Option Default Description
strategy 'consecutive' 'consecutive' or 'errorRate' — see Two tripping strategies
failureThreshold 5 'consecutive' only: failures in a row before the breaker opens
errorRateThreshold 0.5 'errorRate' only: failure rate (0-1) at or above which the breaker opens
minimumCalls 10 'errorRate' only: minimum samples before the rate can trip the breaker
errorRateDecay 0.9 'errorRate' only: EWMA decay factor — closer to 1 weighs history more heavily
resetTimeout 60000 ms to stay open before allowing a half-open trial
backoffMultiplier 2 Multiplies resetTimeout on each failed trial (1 disables backoff)
maxResetTimeout resetTimeout * 8 Ceiling for the backed-off reset timeout
jitter 0.1 Randomizes the effective reset timeout by ±this fraction, so instances don't all retry in lockstep
trialTimeout min(timeout ?? 10000, resetTimeout) Max ms a claimed half-open trial may run before its claim is released/expires
monitorInterval 5000 ms between local-mode sweeps for a trial that never settled (safety net)
timeout none optional per-call timeout in ms
store none enables distributed mode when provided
failOpenOnStoreError true see Store unavailability
onStateChange none (state: 'open' | 'half-open' | 'closed', operation: string) => void'half-open' fires exactly when a caller claims the single half-open trial slot. In distributed mode this is a per-process callback, not a fleet-wide broadcast — see Observability below for which instance actually sees it.
onStoreError none (error: unknown, operation: string) => void — fired whenever a store read/write fails, in addition to being logged
logger no-op { warn(msg), log(msg) } — plug in your own logger
maxOperations none Logs a one-time warning once the breaker has seen more than this many distinct operation names — see the cardinality note above. Unset: no limit, no warning.
openCacheRefreshMs 2000 Distributed mode only: while operation is known-open, reject locally without a store read, re-verifying against the store at most once per this many ms (to catch an early close by another instance's trial, or a manual reset()).
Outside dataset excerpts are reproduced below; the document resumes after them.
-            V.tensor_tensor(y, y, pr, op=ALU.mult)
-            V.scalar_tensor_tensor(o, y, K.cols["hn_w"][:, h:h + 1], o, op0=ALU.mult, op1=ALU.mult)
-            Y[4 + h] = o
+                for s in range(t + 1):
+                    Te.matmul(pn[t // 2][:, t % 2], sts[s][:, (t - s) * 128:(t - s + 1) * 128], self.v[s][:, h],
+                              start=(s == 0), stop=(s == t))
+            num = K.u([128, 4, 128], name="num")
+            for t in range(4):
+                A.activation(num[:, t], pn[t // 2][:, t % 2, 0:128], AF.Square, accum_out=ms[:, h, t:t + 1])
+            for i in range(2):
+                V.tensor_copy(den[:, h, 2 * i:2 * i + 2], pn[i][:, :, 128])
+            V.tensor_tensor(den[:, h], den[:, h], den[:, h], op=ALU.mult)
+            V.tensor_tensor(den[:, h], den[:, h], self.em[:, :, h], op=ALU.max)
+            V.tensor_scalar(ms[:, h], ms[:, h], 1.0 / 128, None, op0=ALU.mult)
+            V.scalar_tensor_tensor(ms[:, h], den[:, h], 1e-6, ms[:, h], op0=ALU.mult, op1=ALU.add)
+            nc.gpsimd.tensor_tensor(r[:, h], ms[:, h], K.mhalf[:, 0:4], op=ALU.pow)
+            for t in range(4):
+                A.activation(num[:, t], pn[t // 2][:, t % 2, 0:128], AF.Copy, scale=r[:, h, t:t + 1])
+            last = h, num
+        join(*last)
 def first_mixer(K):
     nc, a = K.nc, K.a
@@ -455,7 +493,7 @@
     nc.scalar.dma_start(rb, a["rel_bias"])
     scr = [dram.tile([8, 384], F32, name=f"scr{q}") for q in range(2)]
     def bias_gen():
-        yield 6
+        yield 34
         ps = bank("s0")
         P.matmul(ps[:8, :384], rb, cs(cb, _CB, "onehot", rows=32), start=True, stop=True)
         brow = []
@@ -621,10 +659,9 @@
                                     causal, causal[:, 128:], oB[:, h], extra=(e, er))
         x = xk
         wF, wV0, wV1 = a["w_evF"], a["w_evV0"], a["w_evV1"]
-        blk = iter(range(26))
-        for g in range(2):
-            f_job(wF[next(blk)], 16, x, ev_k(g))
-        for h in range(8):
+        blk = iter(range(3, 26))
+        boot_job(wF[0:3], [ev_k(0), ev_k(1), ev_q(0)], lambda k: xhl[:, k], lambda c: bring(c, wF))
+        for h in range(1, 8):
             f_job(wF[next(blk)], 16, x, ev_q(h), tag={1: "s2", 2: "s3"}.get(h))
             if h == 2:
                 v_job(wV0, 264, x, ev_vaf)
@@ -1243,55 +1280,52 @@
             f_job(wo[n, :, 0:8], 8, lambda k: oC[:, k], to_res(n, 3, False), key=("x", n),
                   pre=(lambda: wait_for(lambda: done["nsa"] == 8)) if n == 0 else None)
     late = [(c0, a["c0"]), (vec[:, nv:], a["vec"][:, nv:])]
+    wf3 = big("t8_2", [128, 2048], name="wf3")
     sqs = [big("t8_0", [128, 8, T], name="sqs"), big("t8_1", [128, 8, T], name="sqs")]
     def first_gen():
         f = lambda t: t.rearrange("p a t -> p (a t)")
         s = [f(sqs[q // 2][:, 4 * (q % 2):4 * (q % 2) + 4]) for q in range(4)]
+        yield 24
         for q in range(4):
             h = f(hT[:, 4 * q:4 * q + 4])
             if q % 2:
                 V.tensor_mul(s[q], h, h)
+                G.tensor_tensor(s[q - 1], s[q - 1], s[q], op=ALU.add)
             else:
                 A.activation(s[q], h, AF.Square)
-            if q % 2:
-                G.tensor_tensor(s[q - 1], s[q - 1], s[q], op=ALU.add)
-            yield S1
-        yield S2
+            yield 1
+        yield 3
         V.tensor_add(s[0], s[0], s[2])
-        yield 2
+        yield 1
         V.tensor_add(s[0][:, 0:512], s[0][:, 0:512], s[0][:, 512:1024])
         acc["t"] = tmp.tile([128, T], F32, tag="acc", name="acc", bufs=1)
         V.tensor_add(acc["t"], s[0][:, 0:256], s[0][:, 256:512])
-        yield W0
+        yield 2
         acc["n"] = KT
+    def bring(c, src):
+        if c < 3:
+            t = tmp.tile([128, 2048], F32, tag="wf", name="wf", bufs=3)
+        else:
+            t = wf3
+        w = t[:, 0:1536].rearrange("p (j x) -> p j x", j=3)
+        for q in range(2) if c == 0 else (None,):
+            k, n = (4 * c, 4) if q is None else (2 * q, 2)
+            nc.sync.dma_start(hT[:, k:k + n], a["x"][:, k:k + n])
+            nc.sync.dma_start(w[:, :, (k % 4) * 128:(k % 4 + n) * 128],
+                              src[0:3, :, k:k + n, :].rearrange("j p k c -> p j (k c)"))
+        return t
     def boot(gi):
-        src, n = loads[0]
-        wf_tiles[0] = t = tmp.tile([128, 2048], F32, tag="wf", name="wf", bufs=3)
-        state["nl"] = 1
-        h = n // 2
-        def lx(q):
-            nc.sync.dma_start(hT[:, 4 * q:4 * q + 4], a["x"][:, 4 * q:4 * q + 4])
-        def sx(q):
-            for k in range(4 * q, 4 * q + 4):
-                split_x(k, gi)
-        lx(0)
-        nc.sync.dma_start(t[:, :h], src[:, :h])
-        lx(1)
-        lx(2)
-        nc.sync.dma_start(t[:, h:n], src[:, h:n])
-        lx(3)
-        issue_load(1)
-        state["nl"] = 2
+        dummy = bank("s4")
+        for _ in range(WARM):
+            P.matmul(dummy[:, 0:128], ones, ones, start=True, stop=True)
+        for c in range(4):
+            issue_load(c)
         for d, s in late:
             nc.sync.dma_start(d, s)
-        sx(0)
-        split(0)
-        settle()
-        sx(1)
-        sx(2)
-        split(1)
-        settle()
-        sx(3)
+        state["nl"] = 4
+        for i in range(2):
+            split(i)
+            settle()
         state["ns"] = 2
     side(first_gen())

Never delays trial eligibility — see limitation item 1. 0 disables the cache (a store read on every call, the pre-cache behavior).
localCache none (disabled) Distributed mode, opt-in, requires a store implementing subscribeTransitions: { staleToleranceMs?: number } (default 100 once the object is present) — caches CLOSED state locally, invalidated push-style, so a healthy call can skip the store read too, not just the write. See Local caching (hybrid mode) for the fail-open window this trades for that.

Store unavailability: fail-open vs fail-closed

If the store itself throws (Redis is down, times out, network partition, etc.), redeye does not treat that the same as the protected operation failing — it's a distinct condition, controlled by failOpenOnStoreError:

  • true (default) — treat the breaker as closed and let the call through. A store outage degrades you to "no circuit-breaker protection," not "every call blocked."
  • false — throw StoreUnavailableError (exported) without calling the wrapped function at all. Appropriate when the protected operation is expensive, dangerous to retry blindly, or would itself add load to whatever's already causing the outage.

Writes back to the store are always best-effort — a write failure is logged and reported via onStoreError, but never thrown, and never overrides the real result of a call that already happened.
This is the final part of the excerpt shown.